Unlike the Capitol Police, however, the legislative security guards do not carry guns and do not have arrest powers. According to an official job description, security officer duties include protecting “persons and property from … fire, theft, trespass, harassment and other potential hazards.”
Senate security guards are also required to check on Senate offices after hours and fill out detailed log sheets about any “discrepancies.” Depending on what they find, they also could fill out a formal security report.
But unlike the Capitol Police, they do not make even basic information on those reports — such as time, place and a brief description of the incident — public.
Security guards have no written guidelines on when they should write detailed reports because of the wide array of incidents they might encounter on the job.
“Our security officers always have to weigh the privacy of members and staff in their offices with the public nature of the offices,” Megan Martin, the Senate’s secretary and parliamentarian, who oversees the Senate security unit, said in an emailed response to questions.
She added: “There is a degree of privacy the senators and staff are expected to be granted and our officers try to recognize this degree of privacy. It is a balance between the public aspect of the offices and the private aspect of holding meetings or conferences, taking calls, conducting legislative business and creating work product in these offices.”
Late last year, the Senate denied requests under the state’s Right-to-Know law by the Pittsburgh Post-Gazette and The Philadelphia Inquirer to divulge reports filed by Senate security officers during several months in 2017, saying they do not meet the definition of a “legislative record” and therefore are not public.
The Senate’s chief clerk, Donetta M. D’Innocenzo, an appointee of Mr. Scarnati, first rejected the records request.
An appeal by the newspapers was then denied by a legislative lawyer after Ms. Martin, also a Scarnati appointee, recused herself because her office oversees the chamber’s security force, which costs about $700,000 a year in salaries.
Last week, Ms. Martin became the acting director of Senate Security after Justin Ferrante, who held that position, resigned under pressure amid an investigation into allegations that he sexually harassed two female subordinates. The Senate hired an outside law firm to investigate the complaints against Mr. Ferrante, who has declined to discuss the matter. State records show his salary was $78,542.
The harassment complaints are not public, and a top Senate official has said only that the inquiry is ongoing.
The Legislature, which wrote the state’s Right-to-Know law nearly a decade ago, shielded much of its work from public access. Only very specific records, such as financial documents, legislation, meeting minutes and policy manuals, are defined as open records.
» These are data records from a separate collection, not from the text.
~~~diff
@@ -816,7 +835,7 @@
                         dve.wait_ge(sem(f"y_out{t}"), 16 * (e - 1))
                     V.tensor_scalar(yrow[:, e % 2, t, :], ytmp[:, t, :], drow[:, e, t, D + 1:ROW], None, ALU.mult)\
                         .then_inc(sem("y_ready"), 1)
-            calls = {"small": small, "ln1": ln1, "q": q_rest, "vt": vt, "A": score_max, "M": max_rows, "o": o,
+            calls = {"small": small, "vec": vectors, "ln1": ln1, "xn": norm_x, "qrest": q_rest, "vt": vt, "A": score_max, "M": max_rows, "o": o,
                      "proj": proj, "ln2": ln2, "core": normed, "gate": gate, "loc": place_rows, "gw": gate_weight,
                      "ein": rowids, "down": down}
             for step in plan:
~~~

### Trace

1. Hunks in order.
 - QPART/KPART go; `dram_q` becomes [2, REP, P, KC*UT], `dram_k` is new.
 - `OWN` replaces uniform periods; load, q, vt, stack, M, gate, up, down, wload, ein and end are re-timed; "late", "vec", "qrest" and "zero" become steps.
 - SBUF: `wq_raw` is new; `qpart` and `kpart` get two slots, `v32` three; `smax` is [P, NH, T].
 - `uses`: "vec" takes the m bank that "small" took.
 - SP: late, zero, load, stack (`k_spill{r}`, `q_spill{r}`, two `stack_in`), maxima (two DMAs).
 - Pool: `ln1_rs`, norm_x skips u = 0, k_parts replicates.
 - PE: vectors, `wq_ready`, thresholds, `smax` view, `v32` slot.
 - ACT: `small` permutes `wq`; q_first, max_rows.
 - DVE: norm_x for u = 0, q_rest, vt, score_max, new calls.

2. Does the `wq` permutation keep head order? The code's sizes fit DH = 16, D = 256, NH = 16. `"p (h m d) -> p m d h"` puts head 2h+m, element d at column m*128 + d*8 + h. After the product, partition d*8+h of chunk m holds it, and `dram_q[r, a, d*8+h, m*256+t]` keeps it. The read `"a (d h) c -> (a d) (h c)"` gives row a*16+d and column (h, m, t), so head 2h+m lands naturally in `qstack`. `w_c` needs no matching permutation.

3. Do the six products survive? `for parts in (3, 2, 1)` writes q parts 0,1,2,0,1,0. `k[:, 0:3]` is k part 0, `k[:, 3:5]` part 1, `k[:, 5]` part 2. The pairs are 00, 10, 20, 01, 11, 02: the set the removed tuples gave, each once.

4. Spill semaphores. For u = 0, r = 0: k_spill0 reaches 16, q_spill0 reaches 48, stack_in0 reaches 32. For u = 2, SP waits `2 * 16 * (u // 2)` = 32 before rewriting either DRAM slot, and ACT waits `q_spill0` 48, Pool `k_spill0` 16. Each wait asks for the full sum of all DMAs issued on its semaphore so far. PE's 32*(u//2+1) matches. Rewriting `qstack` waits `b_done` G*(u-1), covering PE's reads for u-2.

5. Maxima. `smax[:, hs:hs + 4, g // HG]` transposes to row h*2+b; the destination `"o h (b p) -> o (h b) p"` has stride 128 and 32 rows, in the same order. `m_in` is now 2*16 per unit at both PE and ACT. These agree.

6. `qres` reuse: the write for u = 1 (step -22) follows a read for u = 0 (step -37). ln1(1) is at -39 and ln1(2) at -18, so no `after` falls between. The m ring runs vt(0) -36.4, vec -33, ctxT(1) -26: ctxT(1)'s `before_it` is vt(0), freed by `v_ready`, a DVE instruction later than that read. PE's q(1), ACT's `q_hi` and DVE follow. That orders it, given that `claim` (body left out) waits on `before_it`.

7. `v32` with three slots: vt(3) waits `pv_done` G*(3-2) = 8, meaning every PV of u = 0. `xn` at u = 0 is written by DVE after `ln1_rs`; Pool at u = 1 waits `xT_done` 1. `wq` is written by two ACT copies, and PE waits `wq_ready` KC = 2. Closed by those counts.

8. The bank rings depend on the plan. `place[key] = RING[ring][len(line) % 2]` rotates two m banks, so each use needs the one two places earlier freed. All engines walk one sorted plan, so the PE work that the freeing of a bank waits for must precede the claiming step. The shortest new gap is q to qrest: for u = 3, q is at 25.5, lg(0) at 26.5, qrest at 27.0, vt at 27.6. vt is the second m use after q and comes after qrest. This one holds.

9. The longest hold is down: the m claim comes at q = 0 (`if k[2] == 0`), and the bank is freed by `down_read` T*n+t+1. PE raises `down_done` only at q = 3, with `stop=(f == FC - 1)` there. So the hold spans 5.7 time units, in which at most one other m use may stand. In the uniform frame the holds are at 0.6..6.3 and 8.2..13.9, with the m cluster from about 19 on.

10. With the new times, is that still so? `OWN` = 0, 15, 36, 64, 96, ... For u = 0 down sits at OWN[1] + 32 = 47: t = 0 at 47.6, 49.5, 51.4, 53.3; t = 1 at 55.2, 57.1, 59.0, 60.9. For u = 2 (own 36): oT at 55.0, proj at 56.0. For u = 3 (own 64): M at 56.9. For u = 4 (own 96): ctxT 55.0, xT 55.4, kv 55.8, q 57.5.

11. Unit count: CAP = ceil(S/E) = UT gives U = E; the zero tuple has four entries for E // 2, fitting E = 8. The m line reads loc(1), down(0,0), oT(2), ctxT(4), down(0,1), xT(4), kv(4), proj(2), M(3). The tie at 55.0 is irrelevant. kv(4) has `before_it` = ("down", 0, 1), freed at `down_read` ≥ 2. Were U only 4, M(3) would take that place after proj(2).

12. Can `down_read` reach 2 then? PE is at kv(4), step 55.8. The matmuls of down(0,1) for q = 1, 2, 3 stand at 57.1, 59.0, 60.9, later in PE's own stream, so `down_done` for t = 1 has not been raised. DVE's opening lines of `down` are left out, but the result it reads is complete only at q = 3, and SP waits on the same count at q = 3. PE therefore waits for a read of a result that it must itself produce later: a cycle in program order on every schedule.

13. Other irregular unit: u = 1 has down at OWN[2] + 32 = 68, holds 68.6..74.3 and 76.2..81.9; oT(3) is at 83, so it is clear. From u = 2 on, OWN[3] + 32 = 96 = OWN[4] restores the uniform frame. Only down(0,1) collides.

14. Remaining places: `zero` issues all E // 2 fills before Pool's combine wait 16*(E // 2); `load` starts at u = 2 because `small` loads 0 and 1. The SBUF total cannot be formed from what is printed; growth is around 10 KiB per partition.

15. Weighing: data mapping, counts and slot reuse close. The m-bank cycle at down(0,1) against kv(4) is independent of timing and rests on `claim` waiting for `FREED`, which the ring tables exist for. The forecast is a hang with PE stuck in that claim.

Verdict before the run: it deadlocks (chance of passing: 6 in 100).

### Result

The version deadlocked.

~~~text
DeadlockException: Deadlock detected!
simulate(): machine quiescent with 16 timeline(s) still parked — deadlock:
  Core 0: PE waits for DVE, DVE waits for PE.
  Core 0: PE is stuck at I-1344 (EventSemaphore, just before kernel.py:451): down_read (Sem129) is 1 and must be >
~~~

Ms. Martin, in her emailed response, said security officers — and the subjects of the reports — are the only people who are allowed to view and obtain copies of them. In some instances, including those that involve someone getting injured on the job, the reports could be forwarded to Ms. D’Innocenzo’s office.
Mr. Epstein, the Harrisburg-based activist, called that policy “horse hockey.”
“It doesn’t build confidence,” he said.